In the latest redistricting, the fast-growing suburbs of State College were pulled into the 81st House District (shown in pink), leaving the borough, in the 77th House District, connected to the rest of that district only by a thin swath consisting mostly of state game lands.

Residents of the rapidly growing State College suburbs -- Ferguson's population increased 34 percent between 2000 and 2010 -- likely have different legislative priorities than, say a rural resident or farm owner in Huntingdon County.

Michaels said he believes the districts were redrawn in part to protect Republican seats. While Conklin's district after the last reapportionment may actually be safer -- his district would have lost Republican voters, while retaining the heavily Democratic State College, Michaels said both he and Conklin would prefer the old district.

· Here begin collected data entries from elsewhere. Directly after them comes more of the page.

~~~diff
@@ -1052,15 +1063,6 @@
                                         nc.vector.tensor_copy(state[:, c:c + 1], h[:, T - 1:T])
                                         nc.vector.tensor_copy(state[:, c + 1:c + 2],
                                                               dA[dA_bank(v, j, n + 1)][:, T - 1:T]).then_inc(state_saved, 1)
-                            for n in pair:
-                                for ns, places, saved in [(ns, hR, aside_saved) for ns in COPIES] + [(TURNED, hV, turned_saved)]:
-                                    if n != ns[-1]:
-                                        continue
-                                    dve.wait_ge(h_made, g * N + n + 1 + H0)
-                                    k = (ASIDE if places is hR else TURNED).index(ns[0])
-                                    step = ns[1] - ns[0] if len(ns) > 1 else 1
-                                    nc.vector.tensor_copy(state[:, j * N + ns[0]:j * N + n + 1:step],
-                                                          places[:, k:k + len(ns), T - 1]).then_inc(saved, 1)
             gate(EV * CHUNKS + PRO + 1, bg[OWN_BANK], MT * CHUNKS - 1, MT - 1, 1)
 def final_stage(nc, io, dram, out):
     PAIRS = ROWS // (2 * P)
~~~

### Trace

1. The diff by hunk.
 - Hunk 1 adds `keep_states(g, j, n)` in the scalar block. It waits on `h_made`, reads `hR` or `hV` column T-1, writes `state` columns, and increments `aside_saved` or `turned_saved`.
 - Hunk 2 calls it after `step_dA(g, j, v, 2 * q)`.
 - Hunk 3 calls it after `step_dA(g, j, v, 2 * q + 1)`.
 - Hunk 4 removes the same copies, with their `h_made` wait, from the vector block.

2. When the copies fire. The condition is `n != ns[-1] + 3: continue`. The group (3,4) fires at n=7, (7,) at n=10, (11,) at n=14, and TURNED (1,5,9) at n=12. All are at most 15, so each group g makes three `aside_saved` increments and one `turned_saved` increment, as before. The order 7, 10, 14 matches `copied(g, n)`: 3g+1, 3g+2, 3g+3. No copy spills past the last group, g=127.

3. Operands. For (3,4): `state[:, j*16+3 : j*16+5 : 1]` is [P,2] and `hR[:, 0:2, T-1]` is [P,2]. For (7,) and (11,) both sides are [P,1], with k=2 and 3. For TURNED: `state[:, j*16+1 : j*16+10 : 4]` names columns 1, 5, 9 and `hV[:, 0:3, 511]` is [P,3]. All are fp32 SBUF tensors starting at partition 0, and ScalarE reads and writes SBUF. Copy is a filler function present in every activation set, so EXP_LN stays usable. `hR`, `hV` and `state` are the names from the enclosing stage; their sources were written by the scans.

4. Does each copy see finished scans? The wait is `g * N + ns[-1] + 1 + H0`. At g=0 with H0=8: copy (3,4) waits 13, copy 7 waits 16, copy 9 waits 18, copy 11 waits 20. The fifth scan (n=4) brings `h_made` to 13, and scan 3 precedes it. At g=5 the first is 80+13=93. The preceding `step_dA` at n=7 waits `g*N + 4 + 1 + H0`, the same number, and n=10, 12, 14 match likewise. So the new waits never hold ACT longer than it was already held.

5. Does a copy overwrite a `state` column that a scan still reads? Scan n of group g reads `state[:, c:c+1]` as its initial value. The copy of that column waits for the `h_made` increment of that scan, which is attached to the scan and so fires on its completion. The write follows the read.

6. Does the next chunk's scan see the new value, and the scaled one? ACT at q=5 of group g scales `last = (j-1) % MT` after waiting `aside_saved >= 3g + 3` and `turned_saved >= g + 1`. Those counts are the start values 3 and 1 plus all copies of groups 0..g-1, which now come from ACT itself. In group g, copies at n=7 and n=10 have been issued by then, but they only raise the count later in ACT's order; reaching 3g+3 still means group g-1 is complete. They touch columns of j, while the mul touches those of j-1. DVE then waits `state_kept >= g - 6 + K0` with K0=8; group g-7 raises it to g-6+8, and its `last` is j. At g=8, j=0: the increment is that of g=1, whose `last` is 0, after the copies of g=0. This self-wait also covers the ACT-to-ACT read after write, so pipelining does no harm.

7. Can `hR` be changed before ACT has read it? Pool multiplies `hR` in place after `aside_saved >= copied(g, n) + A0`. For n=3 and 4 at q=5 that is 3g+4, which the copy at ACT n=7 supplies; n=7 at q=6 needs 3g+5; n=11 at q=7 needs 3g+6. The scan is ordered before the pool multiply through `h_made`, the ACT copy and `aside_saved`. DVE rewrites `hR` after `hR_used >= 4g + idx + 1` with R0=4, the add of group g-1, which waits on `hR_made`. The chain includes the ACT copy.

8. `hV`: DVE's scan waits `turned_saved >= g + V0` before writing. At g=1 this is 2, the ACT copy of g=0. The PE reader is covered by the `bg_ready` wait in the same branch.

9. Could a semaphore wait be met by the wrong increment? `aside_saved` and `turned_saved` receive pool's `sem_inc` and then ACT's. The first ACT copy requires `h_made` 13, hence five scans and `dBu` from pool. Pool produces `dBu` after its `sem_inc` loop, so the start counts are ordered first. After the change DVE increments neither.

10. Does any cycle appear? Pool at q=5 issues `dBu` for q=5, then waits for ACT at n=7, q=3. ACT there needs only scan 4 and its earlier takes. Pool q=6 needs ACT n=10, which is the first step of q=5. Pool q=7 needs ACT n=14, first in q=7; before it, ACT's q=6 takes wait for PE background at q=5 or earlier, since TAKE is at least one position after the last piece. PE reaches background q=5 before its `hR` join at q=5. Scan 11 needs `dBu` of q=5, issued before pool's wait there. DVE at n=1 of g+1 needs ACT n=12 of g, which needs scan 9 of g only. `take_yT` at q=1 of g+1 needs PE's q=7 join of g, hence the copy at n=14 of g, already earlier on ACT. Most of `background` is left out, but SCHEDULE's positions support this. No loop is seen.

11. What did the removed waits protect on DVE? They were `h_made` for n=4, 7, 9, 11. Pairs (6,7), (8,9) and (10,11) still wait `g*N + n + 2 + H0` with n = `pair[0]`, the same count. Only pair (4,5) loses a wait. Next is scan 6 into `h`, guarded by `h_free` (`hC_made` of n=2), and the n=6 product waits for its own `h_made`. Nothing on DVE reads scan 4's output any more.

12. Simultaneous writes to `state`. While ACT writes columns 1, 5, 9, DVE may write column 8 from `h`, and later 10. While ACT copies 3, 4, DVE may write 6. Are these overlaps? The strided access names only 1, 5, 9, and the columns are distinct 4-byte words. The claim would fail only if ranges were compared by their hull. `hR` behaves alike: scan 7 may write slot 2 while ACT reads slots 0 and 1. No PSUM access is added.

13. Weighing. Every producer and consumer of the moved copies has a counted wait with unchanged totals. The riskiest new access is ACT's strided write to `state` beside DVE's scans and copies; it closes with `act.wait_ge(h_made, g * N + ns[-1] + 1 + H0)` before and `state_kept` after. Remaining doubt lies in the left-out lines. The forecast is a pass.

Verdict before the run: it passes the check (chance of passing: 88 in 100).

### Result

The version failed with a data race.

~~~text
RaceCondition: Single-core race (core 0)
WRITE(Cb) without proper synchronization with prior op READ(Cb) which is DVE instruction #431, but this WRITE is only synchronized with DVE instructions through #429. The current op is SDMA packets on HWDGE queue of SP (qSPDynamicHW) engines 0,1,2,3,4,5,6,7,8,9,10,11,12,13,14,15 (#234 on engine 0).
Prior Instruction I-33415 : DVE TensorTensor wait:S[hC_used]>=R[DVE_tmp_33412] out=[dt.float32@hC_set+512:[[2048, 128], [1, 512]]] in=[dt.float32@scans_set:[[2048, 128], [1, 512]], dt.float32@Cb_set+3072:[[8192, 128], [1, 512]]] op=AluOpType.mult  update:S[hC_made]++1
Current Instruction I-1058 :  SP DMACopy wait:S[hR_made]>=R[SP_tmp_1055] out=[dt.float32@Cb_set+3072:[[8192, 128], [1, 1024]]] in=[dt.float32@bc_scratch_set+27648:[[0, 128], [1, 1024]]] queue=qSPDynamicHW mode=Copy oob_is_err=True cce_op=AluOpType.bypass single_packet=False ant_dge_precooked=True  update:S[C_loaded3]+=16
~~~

"The reality of it all is that swaths of his district which he represented faithfully now have to go to Huntingdon, and that makes no sense to us at all," Michaels said.

The State College School District itself is crossed by four state House districts --  emblematic of some of the problems associated with politically drawn districts, said Amanda Paveglio, the coordinator for the Fair Districts PA Centre County chapter.

"So if the school district is looking to try and get something done, how many people do they need to talk to?," she said. "Or, with the budget impasse, how many legislators do they need to call and beg to pass school funding? It's challenging enough when there's just one legislator representing your school district, but when there's [more], and they're at odds, how does that work?"